| TRY IT |
Pull every line with the word "ring" out of the entries below.

| PROVIDED DATA |
╭──

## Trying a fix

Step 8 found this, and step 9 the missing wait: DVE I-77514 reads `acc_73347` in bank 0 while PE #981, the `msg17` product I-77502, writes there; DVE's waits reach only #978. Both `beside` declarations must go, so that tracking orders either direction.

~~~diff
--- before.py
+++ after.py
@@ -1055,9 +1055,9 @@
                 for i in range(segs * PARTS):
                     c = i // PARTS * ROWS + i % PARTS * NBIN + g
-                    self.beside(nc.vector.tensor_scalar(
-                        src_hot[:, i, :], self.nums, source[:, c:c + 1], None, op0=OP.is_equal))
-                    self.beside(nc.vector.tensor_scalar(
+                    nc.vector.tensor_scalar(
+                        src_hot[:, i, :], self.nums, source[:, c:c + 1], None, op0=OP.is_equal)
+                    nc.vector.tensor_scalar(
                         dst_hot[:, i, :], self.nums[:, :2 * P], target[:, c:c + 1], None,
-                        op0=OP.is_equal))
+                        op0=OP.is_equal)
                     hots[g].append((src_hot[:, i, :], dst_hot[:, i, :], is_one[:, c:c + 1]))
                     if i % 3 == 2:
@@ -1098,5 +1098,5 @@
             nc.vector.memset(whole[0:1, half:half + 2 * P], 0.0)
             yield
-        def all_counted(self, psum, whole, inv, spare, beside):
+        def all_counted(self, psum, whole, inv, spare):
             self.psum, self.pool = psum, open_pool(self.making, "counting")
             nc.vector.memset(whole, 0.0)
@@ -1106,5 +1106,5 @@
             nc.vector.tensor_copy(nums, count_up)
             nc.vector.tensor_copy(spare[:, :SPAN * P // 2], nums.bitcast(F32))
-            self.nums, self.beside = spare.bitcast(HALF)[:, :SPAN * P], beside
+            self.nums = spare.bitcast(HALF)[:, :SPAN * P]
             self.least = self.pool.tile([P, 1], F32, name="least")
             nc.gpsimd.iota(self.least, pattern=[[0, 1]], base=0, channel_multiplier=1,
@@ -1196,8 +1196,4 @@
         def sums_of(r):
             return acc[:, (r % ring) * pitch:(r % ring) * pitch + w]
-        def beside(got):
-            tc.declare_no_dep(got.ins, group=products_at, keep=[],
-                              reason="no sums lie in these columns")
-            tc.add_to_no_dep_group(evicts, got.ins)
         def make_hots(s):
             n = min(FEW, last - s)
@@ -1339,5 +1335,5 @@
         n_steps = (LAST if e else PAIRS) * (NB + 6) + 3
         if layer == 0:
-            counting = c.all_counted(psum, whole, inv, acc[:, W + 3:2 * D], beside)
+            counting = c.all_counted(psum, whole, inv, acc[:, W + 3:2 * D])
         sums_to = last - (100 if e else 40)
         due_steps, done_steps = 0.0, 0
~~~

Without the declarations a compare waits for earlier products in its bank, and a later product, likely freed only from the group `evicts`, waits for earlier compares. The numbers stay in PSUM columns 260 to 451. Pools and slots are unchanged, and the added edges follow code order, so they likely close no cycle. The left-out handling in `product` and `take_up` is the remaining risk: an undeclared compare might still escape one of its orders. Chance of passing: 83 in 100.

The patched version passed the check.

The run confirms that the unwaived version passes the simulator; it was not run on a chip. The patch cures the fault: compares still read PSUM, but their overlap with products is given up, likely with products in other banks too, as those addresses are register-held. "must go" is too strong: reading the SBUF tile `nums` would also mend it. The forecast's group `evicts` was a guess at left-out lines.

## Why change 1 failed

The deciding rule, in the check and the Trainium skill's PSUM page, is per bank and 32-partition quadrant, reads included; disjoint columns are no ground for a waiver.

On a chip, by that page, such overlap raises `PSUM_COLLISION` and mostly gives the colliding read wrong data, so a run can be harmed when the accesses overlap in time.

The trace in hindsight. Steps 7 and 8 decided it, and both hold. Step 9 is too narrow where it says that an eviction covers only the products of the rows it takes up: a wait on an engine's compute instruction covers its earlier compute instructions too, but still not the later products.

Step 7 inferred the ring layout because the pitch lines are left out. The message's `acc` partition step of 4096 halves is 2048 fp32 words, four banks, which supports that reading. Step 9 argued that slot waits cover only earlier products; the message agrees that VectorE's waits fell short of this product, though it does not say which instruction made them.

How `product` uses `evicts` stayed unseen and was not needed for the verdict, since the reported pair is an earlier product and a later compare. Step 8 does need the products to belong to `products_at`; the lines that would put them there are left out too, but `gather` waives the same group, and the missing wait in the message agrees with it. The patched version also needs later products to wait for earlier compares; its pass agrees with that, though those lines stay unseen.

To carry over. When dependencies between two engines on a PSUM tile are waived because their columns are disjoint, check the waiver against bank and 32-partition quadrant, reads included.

╰──

| SOLUTION TO THE PROBLEM |
             return acc[:, (r % ring) * pitch:(r % ring) * pitch + w]
Step 7 inferred the ring layout because the pitch lines are left out. The message's `acc` partition step of 4096 halves is 2048 fp32 words, four banks, which supports that reading. Step 9 argued that slot waits cover only earlier products; the message agrees that VectorE's waits fell short of this product, though it does not say which instruction made them.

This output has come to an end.